• WHAT TO PRODUCE
This exercise calls for the records to be repeated in full, exactly as written.

--- SUPPLIED RECORDS Enclosed Below ---

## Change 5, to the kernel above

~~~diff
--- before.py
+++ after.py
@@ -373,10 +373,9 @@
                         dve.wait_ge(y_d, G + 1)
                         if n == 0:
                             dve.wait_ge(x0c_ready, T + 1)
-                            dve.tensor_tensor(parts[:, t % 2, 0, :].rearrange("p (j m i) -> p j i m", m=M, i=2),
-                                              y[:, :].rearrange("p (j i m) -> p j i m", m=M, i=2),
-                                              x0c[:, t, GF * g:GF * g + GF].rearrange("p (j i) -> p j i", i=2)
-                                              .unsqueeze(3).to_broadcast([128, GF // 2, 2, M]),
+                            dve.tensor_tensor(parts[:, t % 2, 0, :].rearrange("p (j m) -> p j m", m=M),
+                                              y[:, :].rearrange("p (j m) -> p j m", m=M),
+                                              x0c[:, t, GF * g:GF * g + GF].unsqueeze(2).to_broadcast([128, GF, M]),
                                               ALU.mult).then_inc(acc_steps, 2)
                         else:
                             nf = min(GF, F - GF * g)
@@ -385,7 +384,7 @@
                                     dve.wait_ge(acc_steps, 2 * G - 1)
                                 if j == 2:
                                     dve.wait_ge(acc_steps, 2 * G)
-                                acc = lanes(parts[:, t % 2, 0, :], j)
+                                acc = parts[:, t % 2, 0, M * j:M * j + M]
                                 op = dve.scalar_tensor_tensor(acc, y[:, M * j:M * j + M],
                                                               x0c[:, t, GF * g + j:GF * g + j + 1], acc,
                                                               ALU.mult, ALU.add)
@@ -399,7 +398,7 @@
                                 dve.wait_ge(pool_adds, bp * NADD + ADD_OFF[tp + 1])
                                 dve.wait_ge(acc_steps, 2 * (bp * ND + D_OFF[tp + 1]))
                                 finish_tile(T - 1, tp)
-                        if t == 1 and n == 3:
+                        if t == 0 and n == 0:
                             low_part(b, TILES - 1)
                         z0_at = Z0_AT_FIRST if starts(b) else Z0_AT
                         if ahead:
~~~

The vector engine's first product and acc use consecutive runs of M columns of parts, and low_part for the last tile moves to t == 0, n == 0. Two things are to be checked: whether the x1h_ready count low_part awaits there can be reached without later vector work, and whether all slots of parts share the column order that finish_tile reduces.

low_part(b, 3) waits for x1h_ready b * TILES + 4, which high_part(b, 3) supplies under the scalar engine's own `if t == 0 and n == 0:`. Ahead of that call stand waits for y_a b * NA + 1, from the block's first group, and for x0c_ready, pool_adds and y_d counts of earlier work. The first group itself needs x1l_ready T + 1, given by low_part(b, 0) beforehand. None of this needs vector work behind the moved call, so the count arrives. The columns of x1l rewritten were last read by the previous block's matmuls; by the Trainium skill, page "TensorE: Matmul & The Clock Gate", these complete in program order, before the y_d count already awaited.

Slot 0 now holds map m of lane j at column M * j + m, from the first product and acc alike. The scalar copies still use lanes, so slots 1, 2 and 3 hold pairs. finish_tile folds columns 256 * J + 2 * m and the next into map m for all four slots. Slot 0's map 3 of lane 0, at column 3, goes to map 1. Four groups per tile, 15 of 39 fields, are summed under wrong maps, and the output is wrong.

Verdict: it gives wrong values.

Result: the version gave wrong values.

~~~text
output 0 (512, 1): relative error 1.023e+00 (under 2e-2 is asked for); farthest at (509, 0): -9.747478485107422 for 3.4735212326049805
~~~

--- End of Enclosed SUPPLIED RECORDS ---

• SOLUTION TO THIS PROBLEM
## Change 5, to the kernel above

~~~diff
--- before.py
+++ after.py
@@ -373,10 +373,9 @@
                         dve.wait_ge(y_d, G + 1)
                         if n == 0:
                             dve.wait_ge(x0c_ready, T + 1)
-                            dve.tensor_tensor(parts[:, t % 2, 0, :].rearrange("p (j m i) -> p j i m", m=M, i=2),
-                                              y[:, :].rearrange("p (j i m) -> p j i m", m=M, i=2),
-                                              x0c[:, t, GF * g:GF * g + GF].rearrange("p (j i) -> p j i", i=2)
-                                              .unsqueeze(3).to_broadcast([128, GF // 2, 2, M]),
+                            dve.tensor_tensor(parts[:, t % 2, 0, :].rearrange("p (j m) -> p j m", m=M),
+                                              y[:, :].rearrange("p (j m) -> p j m", m=M),
+                                              x0c[:, t, GF * g:GF * g + GF].unsqueeze(2).to_broadcast([128, GF, M]),
                                               ALU.mult).then_inc(acc_steps, 2)
                         else:
                             nf = min(GF, F - GF * g)
@@ -385,7 +384,7 @@
                                     dve.wait_ge(acc_steps, 2 * G - 1)
                                 if j == 2:
                                     dve.wait_ge(acc_steps, 2 * G)
-                                acc = lanes(parts[:, t % 2, 0, :], j)
+                                acc = parts[:, t % 2, 0, M * j:M * j + M]
                                 op = dve.scalar_tensor_tensor(acc, y[:, M * j:M * j + M],
                                                               x0c[:, t, GF * g + j:GF * g + j + 1], acc,
                                                               ALU.mult, ALU.add)
@@ -399,7 +398,7 @@
                                 dve.wait_ge(pool_adds, bp * NADD + ADD_OFF[tp + 1])
                                 dve.wait_ge(acc_steps, 2 * (bp * ND + D_OFF[tp + 1]))
                                 finish_tile(T - 1, tp)
-                        if t == 1 and n == 3:
+                        if t == 0 and n == 0:
                             low_part(b, TILES - 1)
                         z0_at = Z0_AT_FIRST if starts(b) else Z0_AT
                         if ahead:
~~~

The vector engine's first product and acc use consecutive runs of M columns of parts, and low_part for the last tile moves to t == 0, n == 0. Two things are to be checked: whether the x1h_ready count low_part awaits there can be reached without later vector work, and whether all slots of parts share the column order that finish_tile reduces.

low_part(b, 3) waits for x1h_ready b * TILES + 4, which high_part(b, 3) supplies under the scalar engine's own `if t == 0 and n == 0:`. Ahead of that call stand waits for y_a b * NA + 1, from the block's first group, and for x0c_ready, pool_adds and y_d counts of earlier work. The first group itself needs x1l_ready T + 1, given by low_part(b, 0) beforehand. None of this needs vector work behind the moved call, so the count arrives. The columns of x1l rewritten were last read by the previous block's matmuls; by the Trainium skill, page "TensorE: Matmul & The Clock Gate", these complete in program order, before the y_d count already awaited.

Slot 0 now holds map m of lane j at column M * j + m, from the first product and acc alike. The scalar copies still use lanes, so slots 1, 2 and 3 hold pairs. finish_tile folds columns 256 * J + 2 * m and the next into map m for all four slots. Slot 0's map 3 of lane 0, at column 3, goes to map 1. Four groups per tile, 15 of 39 fields, are summed under wrong maps, and the output is wrong.

Verdict: it gives wrong values.

Result: the version gave wrong values.

~~~text
output 0 (512, 1): relative error 1.023e+00 (under 2e-2 is asked for); farthest at (509, 0): -9.747478485107422 for 3.4735212326049805
~~~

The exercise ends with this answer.